Deep Optimizer States: Towards Scalable Training of Transformer Models Using Interleaved Offloading

Transformers and large language models~(LLMs) have seen rapid adoption in all domains. Their sizes have exploded to hundreds of billions of parameters and keep increasing.

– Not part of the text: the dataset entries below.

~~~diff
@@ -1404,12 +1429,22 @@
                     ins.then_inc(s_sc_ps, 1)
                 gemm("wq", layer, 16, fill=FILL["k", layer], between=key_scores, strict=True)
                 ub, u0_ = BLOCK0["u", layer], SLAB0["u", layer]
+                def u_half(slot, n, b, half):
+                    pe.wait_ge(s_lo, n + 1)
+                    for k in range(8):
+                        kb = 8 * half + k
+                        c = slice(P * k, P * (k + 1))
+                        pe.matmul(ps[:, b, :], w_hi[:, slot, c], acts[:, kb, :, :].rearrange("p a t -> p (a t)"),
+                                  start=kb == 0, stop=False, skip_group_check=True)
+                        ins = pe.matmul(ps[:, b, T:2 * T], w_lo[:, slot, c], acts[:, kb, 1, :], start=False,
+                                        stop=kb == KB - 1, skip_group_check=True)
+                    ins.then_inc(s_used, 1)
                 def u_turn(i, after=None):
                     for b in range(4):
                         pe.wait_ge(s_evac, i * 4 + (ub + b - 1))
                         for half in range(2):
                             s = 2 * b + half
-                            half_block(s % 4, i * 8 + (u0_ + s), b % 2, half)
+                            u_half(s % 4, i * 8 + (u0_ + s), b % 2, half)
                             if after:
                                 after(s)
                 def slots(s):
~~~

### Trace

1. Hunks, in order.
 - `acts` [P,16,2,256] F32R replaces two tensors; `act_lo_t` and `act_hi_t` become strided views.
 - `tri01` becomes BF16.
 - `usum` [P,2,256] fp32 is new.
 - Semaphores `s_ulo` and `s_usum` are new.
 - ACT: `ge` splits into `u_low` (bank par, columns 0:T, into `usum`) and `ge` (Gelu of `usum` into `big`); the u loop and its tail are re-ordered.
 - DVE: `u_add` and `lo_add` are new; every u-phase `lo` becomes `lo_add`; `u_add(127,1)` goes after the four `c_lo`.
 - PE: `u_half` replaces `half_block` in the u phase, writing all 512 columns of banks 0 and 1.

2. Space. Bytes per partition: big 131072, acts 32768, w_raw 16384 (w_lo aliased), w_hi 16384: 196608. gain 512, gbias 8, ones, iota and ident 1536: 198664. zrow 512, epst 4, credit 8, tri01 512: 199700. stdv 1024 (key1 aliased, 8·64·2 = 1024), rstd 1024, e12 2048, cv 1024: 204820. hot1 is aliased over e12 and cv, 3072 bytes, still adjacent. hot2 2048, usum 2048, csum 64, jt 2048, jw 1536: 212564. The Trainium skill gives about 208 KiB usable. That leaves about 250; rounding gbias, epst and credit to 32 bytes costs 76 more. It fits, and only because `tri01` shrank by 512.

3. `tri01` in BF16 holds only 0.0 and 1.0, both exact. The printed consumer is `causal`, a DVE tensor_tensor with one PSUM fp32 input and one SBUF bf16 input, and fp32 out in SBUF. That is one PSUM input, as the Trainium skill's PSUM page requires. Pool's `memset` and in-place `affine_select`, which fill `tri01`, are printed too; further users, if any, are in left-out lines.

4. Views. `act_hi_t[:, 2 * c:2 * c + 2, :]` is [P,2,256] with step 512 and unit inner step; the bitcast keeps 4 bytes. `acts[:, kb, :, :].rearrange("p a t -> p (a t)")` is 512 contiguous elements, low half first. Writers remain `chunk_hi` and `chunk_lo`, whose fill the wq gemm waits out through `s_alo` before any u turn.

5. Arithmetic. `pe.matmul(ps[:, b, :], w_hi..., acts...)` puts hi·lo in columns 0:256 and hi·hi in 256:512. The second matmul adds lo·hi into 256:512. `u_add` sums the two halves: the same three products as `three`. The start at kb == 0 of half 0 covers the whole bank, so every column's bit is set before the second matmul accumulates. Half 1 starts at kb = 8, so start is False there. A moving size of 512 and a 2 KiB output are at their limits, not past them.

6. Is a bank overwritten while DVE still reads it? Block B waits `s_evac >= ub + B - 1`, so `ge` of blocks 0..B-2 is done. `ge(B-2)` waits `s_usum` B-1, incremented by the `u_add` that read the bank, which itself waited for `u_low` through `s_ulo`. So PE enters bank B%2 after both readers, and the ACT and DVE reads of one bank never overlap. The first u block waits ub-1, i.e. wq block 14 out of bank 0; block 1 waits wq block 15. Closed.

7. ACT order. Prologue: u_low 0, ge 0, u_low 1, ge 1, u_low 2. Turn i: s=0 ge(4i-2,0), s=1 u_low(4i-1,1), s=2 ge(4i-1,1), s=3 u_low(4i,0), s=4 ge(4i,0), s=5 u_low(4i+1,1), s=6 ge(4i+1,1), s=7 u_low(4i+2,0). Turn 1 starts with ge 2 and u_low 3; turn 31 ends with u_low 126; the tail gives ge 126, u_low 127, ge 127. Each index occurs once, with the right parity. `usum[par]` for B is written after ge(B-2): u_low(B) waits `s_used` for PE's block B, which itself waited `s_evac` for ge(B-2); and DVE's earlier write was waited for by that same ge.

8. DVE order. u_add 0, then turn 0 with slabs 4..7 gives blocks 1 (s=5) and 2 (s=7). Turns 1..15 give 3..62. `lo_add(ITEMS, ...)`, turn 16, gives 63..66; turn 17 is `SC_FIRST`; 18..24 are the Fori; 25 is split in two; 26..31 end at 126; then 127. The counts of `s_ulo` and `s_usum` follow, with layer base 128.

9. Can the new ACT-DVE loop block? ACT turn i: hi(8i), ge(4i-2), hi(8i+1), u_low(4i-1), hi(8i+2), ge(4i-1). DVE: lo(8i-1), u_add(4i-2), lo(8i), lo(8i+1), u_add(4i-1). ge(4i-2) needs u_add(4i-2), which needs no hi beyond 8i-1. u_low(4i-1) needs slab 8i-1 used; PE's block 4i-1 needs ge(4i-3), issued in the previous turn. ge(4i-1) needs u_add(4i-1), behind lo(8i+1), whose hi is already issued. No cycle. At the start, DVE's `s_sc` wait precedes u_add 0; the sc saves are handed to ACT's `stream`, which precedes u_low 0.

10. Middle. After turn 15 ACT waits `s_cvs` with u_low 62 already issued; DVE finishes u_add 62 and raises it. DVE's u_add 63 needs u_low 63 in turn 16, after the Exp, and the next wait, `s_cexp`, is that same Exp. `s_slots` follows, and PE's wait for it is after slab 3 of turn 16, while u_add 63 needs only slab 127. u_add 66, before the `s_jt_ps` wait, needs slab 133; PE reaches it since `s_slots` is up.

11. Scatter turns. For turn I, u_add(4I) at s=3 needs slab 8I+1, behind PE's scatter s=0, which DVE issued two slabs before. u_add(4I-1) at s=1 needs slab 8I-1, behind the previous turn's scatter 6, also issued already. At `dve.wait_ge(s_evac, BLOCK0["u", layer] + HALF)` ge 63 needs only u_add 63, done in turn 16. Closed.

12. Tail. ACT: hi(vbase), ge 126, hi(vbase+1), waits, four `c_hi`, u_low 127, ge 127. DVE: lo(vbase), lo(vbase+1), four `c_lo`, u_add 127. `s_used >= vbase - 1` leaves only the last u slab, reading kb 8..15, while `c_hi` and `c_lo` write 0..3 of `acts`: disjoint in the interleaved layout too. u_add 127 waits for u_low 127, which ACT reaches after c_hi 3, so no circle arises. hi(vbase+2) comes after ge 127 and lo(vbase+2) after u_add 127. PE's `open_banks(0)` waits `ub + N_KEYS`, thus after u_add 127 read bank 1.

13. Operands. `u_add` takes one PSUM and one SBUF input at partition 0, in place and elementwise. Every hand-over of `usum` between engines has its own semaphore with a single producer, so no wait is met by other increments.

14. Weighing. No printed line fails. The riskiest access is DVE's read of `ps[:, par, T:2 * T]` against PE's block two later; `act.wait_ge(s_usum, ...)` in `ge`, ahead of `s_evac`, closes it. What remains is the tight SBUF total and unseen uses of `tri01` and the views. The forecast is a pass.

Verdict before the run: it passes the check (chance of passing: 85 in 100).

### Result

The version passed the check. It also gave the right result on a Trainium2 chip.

Under these circumstances, the training of transformers is very expensive and often hits a ``memory wall'', i.e., even when using 3D parallelism (pipeline, tensor, data) and aggregating the memory of many GPUs, it is still not enough to hold the necessary data structures (model parameters, optimizer state, gradients, activations) in GPU memory. To compensate, state-of-the-art approaches offload the optimizer state, at least partially, to the host memory and perform hybrid CPU-GPU computations. However, the management of the combined host-GPU memory is often suboptimal and results in poor overlapping between data movements and computations. This leads to missed opportunities to simultaneously leverage the interconnect bandwidth and computational capabilities of CPUs and GPUs. In this paper, we leverage a key observation that the interleaving of the forward, backward, and update phases generates fluctuations in the GPU memory utilization, which can be exploited to dynamically move a part of the optimizer state between the host and the GPU memory at each iteration. To this end, we design and implement Deep Optimizer States, a novel technique to split the LLM into subgroups, whose update phase is scheduled on either the CPU or the GPU based on our proposed performance model that addresses the trade-off between data movement cost, acceleration on the GPUs vs the CPUs, and competition for shared resources. We integrate our approach with DeepSpeed and demonstrate 2.5$\times$ faster iterations over state-of-the-art approaches using extensive experiments.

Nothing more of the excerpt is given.